The MED to Start Violence Intervention Program

The MED to Start Violence Intervention Program

The old saying is revenge is a dish best served cold. And in Memphis, we serve up a lot of cold dishes - revenge and deadly violence go hand in hand. But there's a new soldier in the war on crime in the Bluff City: The MED.
MEMPHIS, TN (abc24.com) - The old saying is revenge is a dish best served cold. And in Memphis, we serve up a lot of cold dishes - revenge and deadly violence go hand in hand. But there's a new soldier in the war on crime in the Bluff City: The MED.

Respect is something most of us earn. Sometimes on the streets of Memphis, respect is thought to be earned with a gun and violence. Now when victims arrive at The MED, medical staff will try to talk them out of using violence to answer violence.

On the streets, life can come and go at the pull of a trigger. The trip to The MED emergency room can be the last ride for some. It can also be the place where plans are made for revenge by shooting somebody else.

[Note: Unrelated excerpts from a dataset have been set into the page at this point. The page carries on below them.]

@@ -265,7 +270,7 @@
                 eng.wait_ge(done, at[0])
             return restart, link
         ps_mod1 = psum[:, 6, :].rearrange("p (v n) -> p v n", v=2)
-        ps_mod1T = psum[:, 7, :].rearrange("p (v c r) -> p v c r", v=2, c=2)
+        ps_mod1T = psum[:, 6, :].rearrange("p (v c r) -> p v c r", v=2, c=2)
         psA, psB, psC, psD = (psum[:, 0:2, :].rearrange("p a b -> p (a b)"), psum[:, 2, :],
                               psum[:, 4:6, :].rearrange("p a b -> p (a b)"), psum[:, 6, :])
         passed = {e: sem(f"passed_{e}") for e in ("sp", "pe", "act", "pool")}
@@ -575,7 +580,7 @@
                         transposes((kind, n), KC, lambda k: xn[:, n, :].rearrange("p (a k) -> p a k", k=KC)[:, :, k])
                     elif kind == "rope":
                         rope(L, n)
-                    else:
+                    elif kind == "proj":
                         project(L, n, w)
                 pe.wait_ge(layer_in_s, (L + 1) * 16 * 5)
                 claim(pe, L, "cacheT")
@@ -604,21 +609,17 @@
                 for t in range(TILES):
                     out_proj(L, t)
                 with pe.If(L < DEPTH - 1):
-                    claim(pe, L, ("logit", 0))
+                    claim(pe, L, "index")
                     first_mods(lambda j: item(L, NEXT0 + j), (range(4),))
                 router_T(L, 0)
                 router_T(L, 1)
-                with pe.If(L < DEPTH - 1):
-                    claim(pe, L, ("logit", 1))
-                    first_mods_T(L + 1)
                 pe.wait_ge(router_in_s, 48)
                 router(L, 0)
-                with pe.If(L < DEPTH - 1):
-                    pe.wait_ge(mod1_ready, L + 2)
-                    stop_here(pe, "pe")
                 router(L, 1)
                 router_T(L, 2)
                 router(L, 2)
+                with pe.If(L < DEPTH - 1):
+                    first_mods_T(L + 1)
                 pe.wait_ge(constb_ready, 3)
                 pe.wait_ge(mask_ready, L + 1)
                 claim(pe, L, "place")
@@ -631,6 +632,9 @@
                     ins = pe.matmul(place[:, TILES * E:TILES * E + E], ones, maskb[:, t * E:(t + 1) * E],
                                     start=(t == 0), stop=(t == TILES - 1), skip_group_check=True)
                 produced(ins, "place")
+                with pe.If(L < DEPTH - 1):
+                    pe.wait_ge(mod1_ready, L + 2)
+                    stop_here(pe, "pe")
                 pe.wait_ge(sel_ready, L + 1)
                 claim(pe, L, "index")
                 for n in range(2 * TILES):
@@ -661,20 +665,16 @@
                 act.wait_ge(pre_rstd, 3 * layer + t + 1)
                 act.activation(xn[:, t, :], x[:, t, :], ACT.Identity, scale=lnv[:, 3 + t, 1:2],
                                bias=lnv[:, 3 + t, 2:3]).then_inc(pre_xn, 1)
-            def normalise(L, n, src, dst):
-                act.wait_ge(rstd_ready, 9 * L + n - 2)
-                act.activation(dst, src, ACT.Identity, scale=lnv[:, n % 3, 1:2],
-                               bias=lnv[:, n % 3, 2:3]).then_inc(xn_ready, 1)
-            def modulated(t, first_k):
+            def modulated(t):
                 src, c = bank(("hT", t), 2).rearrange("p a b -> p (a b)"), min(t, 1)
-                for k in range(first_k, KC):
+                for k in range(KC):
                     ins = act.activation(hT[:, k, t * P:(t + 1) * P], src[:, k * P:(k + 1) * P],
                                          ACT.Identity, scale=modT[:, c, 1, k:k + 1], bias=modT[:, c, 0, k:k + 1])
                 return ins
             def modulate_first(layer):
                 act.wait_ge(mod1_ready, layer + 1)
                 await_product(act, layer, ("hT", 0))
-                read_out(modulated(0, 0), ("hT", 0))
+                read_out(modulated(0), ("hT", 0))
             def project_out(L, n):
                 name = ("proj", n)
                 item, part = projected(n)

Anthony Hicks works the streets for the mayor's "Gang Reduction Assistance For Saving Society" youth group, or GRASS for short.

"Retaliation is one of the most influential reasons why we have such violence in the neighborhoods, gang violence especially," he said. "One person getting shot can turn into ten people being shot because of one incident."

Memphis Mayor A C Wharton has been in several cities, checking in to see how those places handle young people killing other young people. He saw how hospital employees can talk shooting victims out of getting back on the streets and shooting the person who shot them.

"We are going to be following models that have been fairly successful in other institutions around the country," stated Dr. Martin Croce with The MED.

The reason it worked in cities like Baltimore is when victims of violence show up at The MED, there's a chance they might not live. So they listen.

"When they're out there on the streets, they're in charge. When they're in here, the doctors and medical crews are involved. And if somebody intervenes at that time, they've got sort of a captive audience," said Mayor A C Wharton.

People can change, just look at Eddie Marshall. He was a thug who might have been heading for an early death. Hicks took Eddie under his wing, and now he's just graduated high school. "Now I plan on going to Southwest Community College and be a nurse's assistant," he said.

Those in the program will be visited by staff members once they leave The MED, and other experts will be brought in if needed. It starts in August.